Но, сколь ни малую часть забегов видит Конфетка, Рэкхэмов она видит отлично. Миниатюрная, как любой из жокеев, Агнес стоит в некотором отдалении от людской толчеи, ибо опасается, что ее там задавят. Бедный Уильям! Как бессильно заламывает он руки! Как просительно поглядывает на небеса, прося их излить некие чары, способные растопить сердце жены! Быть может, он жаждет посадить ее, точно дитя, себе на плечи, чтобы она хоть что-то увидела… Вместо этого он раз за разом втискивает свое нескладное тело в толпу, надеясь расчистить клочок земли, на который могла бы ступить Агнес. Пусть она даже ни одной лошади не увидит, но хоть полюбуется с его помощью на султана Занзибара, уж это-то, уверен он, ей понравится!

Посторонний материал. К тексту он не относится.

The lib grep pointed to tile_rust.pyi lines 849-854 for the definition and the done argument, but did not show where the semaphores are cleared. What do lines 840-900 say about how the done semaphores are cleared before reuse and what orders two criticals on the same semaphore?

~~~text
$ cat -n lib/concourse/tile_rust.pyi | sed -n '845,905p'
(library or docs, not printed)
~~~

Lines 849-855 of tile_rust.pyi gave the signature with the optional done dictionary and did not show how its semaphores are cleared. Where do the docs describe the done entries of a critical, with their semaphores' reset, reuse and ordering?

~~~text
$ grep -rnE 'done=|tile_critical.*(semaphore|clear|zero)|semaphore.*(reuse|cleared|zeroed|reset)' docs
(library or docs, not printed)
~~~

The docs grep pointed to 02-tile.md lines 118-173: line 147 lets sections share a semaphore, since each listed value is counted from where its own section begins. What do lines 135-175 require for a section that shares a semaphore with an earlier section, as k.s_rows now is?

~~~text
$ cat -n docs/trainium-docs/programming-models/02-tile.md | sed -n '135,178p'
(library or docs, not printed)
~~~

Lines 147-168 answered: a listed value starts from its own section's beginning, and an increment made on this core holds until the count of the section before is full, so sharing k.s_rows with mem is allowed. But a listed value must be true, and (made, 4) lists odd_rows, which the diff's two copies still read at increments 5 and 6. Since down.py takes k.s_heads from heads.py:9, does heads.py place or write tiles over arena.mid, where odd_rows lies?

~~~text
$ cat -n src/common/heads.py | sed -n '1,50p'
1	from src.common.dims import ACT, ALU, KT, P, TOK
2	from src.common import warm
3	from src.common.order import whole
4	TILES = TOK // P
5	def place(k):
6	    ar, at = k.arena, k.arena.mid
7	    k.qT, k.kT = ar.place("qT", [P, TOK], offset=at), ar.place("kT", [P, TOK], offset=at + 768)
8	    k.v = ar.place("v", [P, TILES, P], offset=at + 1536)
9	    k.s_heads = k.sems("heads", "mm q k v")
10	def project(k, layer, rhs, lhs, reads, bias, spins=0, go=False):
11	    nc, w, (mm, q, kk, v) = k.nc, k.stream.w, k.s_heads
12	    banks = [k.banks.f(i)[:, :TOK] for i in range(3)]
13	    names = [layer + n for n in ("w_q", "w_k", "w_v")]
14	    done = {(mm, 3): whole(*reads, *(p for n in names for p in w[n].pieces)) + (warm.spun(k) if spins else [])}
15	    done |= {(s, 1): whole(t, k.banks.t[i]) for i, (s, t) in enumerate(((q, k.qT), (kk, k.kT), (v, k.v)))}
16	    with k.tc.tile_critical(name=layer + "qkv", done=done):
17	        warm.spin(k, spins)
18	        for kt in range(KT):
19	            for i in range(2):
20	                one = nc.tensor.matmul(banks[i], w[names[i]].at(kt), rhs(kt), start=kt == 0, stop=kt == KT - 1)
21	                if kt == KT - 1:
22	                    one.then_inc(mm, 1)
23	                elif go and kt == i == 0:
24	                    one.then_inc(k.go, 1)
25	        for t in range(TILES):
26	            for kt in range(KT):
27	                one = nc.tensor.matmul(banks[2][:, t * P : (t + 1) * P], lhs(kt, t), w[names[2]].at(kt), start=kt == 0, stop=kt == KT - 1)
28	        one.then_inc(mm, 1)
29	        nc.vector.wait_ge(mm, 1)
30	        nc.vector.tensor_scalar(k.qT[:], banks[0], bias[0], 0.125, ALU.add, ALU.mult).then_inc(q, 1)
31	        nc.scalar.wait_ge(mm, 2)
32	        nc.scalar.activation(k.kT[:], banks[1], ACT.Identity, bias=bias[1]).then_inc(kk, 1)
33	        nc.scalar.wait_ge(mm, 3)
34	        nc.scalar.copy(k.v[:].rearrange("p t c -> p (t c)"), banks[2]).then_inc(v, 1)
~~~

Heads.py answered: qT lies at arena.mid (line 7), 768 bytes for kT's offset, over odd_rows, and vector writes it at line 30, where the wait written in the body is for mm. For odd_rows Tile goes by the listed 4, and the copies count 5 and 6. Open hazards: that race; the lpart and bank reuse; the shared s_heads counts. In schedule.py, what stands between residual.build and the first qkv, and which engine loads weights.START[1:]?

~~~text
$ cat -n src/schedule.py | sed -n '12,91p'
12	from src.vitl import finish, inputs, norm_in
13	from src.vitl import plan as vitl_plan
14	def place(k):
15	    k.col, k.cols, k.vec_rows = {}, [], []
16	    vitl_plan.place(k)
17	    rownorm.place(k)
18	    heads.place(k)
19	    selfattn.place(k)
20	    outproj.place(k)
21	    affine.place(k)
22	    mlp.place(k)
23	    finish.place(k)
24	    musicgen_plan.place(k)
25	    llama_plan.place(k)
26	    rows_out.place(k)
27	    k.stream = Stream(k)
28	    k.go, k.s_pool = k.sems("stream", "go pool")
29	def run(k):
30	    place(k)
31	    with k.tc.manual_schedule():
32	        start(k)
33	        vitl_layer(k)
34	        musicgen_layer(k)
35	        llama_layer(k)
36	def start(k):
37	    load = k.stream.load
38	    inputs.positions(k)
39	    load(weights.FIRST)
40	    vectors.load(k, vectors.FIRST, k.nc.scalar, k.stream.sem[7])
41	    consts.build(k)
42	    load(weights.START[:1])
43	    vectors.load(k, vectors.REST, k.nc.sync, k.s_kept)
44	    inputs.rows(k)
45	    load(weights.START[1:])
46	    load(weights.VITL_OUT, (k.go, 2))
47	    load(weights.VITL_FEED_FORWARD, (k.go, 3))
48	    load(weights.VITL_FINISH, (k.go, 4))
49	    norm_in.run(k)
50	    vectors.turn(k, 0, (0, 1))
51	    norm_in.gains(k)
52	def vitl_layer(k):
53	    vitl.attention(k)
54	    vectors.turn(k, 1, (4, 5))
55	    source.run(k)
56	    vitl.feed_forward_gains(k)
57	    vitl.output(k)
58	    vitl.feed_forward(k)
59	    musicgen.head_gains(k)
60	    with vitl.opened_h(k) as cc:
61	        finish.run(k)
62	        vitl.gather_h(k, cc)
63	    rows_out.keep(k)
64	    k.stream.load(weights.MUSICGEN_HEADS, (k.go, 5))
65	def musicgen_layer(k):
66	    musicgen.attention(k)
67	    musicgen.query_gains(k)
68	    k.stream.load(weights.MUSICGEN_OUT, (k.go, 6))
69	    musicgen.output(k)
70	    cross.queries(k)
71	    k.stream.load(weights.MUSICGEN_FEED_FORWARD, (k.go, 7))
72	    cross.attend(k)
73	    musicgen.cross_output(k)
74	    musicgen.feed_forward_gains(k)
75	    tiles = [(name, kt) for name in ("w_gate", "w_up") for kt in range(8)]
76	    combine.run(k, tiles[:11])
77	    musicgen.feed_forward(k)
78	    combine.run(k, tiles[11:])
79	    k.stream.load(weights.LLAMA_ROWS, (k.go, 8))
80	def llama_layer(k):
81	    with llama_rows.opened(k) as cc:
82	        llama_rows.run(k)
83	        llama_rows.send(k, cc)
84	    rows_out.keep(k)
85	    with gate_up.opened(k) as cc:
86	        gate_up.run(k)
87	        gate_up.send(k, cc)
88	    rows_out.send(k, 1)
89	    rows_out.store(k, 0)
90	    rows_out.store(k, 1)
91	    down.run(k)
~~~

— Что за дьявольщина творится здесь в этом году! — восклицает Уильям в искательной попытке высказать мысли жены. Но Агнес отворачивается от него и в глазах ее мелькает страх, ее пугает бездумное взывание мужа к окружающим их демоническим силам.

Итак, Рэкхэмы остаются обок толпы, а Конфетка, вместо того, чтобы следить за скачками, следит за pas de deux супружеской четы. Супруга жмется к своему защитнику и при этом уклоняется от его прикосновений; супруг, коченея от рыцарства и раздражения, отчаянно пытается отыскать для существа, столь хрупкого, место в грубо теснящемся реальном мире. И кажется, что репертуар движений, выражающих это тонкое их несогласие, неисчерпаем.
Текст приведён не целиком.